Cuando ocurre una desgracia – “prematura” o quizás inesperada – es frecuente que la gente se enfade con Dios. No les culpo. Más aún, creo que en muchos casos es terapéutico. En cualquier caso es un acto de fe: solo se puede enfadar alguien con aquel que sabe que existe.
Sin embargo Dios tampoco nos prometió una vida hasta los 83 años. Ni unos hijos sin ninguna enfermedad. Ni morir mientras estamos plácidamente dormidos.
Y es cierto que Dios si tiene un contrato conmigo (y también con usted).
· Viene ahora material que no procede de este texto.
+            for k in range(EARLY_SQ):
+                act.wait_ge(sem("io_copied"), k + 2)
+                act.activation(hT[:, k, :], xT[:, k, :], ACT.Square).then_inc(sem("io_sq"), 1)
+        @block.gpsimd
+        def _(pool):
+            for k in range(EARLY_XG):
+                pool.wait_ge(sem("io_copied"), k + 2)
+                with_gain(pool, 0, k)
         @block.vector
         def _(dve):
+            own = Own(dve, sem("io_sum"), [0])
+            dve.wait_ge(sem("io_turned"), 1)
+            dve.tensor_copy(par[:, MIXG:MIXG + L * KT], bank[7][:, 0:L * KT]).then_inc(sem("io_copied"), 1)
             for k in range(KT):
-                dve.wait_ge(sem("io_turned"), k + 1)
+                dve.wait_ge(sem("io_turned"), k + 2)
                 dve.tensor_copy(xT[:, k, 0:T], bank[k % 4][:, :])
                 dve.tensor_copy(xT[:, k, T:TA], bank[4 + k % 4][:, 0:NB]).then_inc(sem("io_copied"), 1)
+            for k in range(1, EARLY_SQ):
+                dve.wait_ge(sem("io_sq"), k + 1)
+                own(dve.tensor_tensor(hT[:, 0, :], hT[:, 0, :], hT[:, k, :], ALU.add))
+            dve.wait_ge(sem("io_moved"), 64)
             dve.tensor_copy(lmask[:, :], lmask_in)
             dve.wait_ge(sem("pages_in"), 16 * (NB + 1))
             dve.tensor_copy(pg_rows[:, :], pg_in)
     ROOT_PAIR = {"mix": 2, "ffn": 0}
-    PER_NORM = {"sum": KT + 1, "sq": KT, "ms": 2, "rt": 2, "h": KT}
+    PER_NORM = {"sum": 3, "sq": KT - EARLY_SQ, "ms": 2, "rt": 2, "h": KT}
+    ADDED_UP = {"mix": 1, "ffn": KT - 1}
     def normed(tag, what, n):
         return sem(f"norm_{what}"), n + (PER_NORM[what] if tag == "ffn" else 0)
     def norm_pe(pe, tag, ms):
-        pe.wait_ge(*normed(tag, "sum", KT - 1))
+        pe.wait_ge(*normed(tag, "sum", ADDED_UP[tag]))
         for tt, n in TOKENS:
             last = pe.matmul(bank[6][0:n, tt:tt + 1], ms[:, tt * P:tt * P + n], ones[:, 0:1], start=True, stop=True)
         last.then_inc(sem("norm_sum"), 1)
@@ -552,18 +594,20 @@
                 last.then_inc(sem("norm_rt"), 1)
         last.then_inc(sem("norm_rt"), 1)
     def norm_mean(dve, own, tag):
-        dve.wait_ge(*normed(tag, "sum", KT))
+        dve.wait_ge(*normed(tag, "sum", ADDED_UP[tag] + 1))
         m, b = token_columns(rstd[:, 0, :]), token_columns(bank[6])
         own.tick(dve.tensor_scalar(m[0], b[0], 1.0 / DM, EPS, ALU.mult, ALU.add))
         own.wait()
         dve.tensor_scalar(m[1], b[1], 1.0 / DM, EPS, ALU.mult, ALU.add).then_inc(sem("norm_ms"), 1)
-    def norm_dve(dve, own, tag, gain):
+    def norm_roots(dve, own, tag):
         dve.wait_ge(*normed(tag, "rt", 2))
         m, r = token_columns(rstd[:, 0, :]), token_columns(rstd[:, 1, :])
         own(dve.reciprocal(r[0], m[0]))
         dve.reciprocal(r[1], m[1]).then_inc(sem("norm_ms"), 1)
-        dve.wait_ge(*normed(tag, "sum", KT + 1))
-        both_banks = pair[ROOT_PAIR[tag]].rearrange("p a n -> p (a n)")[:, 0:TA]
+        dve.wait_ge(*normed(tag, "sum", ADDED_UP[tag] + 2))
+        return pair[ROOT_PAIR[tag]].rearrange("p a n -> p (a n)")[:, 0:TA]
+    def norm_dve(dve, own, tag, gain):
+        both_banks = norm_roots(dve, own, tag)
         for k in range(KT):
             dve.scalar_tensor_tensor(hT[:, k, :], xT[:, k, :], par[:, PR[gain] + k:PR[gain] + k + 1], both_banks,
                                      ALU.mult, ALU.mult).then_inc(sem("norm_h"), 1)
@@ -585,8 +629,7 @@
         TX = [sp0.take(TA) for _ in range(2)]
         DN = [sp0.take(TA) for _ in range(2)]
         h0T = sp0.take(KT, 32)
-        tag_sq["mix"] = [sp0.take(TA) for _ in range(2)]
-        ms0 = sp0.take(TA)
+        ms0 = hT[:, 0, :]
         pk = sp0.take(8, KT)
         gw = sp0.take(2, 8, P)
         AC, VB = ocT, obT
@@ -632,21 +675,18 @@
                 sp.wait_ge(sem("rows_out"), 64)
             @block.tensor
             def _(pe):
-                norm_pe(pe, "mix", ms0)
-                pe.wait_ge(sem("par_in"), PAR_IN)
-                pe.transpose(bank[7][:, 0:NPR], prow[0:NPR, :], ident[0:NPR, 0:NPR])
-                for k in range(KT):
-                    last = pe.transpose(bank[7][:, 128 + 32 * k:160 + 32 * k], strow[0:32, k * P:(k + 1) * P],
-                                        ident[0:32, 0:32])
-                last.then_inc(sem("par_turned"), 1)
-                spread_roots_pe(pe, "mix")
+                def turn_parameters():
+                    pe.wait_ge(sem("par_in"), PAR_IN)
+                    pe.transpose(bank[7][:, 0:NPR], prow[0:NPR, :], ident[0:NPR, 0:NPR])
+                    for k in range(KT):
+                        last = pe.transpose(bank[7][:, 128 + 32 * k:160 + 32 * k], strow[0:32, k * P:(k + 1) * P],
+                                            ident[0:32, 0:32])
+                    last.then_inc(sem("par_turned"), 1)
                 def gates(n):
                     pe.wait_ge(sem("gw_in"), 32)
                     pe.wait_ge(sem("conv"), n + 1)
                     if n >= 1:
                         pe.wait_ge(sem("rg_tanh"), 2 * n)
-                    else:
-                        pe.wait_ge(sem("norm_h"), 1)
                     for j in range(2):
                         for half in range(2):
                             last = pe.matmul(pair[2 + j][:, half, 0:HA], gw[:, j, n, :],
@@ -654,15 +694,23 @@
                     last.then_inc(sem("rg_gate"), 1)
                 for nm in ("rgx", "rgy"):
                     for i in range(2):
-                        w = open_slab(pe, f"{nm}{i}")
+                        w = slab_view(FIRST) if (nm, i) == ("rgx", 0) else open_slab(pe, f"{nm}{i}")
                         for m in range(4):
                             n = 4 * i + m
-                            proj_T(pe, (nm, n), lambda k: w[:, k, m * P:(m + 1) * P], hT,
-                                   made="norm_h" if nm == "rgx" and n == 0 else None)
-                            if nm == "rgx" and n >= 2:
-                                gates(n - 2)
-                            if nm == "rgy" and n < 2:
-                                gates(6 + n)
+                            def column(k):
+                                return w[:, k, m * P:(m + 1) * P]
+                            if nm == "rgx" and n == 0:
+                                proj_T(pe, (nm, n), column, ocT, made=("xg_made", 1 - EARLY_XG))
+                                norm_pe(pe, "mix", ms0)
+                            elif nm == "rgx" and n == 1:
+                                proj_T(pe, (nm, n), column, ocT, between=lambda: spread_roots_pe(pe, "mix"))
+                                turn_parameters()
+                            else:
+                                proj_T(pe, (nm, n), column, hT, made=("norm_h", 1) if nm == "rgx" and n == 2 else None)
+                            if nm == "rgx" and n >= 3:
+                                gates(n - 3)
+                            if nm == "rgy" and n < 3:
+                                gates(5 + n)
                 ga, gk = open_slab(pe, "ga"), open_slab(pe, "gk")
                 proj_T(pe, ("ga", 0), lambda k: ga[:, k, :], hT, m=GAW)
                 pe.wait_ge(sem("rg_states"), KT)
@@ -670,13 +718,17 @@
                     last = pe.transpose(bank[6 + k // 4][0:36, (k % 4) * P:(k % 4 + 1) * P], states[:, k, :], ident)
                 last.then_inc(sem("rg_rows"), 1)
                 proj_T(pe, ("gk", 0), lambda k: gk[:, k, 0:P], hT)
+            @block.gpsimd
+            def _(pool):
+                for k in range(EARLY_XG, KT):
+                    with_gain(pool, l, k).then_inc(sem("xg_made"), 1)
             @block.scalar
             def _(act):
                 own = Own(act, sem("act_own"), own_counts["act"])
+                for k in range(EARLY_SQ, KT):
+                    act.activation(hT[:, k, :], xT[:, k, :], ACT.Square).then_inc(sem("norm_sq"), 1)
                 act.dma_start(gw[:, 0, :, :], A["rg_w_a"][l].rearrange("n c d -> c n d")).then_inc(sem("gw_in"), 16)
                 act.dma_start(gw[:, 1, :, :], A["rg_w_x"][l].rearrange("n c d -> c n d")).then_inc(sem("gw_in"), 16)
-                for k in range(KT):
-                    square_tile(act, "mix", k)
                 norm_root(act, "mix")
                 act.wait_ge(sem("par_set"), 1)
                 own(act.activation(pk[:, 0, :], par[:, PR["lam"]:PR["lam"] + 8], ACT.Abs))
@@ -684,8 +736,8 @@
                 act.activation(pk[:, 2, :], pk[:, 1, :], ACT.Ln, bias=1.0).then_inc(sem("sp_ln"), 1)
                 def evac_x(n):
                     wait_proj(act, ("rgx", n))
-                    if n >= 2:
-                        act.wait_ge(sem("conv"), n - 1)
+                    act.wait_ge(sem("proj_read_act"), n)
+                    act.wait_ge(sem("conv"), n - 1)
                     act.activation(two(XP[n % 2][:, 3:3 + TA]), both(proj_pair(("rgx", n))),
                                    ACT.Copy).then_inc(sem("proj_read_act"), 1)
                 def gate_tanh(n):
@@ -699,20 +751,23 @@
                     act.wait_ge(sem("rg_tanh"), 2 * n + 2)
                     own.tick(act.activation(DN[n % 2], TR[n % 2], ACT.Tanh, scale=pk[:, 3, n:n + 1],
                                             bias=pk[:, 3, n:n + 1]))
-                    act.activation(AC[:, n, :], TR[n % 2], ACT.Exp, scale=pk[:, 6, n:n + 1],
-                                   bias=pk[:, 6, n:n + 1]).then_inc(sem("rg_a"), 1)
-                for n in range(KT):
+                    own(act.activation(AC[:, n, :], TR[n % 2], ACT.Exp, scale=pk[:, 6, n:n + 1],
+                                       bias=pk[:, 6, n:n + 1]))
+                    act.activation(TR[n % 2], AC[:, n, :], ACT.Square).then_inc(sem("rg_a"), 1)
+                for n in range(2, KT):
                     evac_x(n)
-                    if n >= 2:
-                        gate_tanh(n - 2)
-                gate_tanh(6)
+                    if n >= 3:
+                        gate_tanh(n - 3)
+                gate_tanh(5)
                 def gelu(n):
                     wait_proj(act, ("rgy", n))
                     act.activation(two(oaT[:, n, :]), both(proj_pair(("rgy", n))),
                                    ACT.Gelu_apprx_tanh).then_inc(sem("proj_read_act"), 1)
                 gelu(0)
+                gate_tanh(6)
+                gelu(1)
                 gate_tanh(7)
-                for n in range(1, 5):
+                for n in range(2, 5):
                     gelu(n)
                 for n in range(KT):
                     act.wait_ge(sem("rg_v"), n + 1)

Él lo llama “alianza”. Es un contrato tan serio que Él lo firmó con su propia sangre.
Según ese contrato Dios mandó a la tierra a su único Hijo para que llegara hasta la muerte, como cualquier otro hombre, pero en su caso se entregaría voluntariamente – así que no fue inesperada aunque sí “prematura” según nuestros cánones – y a cambio de su entrega YO tendré vida eterna (y usted también).
¿Así de simple?, y ¿Qué me pide a cambio?, porque una transacción tan gorda, seguro que pide algo. Pues sí. Me pide que crea en Él – en Jesucristo hombre y Dios, muerto y RESUCITADO – y que ame a los demás como Él me ama.
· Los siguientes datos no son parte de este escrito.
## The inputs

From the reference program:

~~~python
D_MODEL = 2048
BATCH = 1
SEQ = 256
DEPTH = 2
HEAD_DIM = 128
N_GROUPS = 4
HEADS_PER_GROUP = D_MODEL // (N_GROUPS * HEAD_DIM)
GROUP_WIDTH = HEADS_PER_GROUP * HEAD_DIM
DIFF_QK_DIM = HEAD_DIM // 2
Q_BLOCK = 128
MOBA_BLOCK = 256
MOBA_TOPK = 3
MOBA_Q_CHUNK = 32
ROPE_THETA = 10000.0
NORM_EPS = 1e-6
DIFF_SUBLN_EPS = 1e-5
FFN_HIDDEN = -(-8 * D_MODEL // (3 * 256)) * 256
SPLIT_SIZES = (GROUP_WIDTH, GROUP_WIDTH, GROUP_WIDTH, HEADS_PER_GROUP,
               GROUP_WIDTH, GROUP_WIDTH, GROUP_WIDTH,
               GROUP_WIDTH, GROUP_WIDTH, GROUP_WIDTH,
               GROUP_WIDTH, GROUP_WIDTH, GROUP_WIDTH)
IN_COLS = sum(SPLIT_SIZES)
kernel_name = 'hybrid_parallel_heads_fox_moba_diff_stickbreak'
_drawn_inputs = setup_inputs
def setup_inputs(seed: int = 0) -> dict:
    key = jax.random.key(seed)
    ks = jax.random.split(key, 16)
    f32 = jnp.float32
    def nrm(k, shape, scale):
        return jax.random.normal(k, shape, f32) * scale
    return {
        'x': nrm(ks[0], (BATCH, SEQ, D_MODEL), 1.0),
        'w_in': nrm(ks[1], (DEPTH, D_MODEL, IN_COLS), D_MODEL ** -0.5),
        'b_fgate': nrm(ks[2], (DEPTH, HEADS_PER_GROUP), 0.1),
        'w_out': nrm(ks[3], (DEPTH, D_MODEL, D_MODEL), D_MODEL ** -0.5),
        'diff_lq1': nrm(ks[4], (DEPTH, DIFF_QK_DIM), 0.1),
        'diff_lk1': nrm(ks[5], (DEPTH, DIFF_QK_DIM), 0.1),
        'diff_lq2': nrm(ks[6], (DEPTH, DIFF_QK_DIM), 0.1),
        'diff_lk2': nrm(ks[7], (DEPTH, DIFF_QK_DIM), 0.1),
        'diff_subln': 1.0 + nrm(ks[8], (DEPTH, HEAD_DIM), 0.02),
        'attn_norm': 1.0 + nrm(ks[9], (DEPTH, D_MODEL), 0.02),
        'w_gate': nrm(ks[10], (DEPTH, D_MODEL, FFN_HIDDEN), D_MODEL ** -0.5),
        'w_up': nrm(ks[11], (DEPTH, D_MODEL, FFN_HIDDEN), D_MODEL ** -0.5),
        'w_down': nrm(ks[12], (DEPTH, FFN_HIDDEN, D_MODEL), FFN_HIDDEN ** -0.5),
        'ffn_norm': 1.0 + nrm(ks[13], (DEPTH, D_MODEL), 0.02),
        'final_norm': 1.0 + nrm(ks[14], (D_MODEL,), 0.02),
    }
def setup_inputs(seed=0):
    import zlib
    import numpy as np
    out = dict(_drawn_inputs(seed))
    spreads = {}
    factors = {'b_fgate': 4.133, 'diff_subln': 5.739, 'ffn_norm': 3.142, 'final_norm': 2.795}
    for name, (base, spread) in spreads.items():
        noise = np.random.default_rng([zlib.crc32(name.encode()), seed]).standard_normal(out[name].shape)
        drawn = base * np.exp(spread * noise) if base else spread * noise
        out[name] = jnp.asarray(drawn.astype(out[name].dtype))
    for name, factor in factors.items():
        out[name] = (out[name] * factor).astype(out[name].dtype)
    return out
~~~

La verdad es que no es fácil, pero considerando lo que me espera … salgo ganando seguro.
Así que contrato hay, pero en ninguna cláusula se especifica tiempo ni modo de cuándo podremos cobrar lo nuestro. Todo debe ser admisible. TODO.
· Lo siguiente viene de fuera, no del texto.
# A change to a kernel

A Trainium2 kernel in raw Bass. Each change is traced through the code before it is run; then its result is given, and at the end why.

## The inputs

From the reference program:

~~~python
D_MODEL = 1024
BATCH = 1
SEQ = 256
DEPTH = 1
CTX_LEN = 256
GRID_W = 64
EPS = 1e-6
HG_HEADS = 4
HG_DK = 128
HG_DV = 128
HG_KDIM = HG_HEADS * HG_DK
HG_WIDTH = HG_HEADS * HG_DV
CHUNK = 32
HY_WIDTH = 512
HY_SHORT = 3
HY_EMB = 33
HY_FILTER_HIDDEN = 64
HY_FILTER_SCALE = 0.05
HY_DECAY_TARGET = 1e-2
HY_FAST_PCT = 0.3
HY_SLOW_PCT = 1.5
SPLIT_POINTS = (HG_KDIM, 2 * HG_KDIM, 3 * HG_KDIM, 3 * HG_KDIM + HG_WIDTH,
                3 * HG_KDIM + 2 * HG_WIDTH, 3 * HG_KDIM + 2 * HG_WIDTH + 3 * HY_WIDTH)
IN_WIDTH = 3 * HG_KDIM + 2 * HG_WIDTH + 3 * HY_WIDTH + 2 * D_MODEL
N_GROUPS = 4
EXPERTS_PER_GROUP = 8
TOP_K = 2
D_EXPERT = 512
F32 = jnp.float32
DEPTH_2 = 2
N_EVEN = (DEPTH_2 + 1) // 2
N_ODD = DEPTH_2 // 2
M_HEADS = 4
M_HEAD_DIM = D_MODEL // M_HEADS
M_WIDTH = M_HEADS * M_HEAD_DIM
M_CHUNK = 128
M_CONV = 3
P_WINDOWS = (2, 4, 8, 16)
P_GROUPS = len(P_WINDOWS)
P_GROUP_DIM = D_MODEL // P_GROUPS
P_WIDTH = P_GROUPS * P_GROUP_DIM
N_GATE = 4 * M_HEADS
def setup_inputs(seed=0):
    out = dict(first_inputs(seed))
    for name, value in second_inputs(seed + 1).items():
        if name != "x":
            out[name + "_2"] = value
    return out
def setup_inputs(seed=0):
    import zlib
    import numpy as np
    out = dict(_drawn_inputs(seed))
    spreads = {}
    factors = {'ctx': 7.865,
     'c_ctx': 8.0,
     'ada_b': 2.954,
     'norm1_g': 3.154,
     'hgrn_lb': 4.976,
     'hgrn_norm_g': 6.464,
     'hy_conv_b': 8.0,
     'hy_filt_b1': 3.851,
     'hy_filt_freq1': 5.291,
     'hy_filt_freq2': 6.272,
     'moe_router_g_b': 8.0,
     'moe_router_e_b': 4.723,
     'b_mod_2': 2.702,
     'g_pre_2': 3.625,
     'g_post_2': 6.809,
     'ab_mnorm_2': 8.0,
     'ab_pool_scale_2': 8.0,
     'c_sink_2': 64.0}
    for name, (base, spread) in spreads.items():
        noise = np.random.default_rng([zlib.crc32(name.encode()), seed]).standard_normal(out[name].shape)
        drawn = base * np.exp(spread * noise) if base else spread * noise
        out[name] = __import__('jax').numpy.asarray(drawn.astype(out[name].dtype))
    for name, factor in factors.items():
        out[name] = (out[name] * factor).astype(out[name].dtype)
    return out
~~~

Y es cierto, hay tragos que no son nada fáciles. La mente humana no está preparada para la enfermedad de un niño y mucho menos para su muerte, pero debemos preparar el corazón, es el único lugar donde se puede acoger el sufrimiento.
La vida es frágil. Tener conciencia de ello me ayuda a disfrutarla mucho más. La mía y la de todos los que me rodean. Y cuando llegue lo inevitable, a mi y a cualquiera de mis amores de la tierra … solo le pido a Dios que me conceda un lugar en Su Corazón donde poder agradecerle todo lo recibido.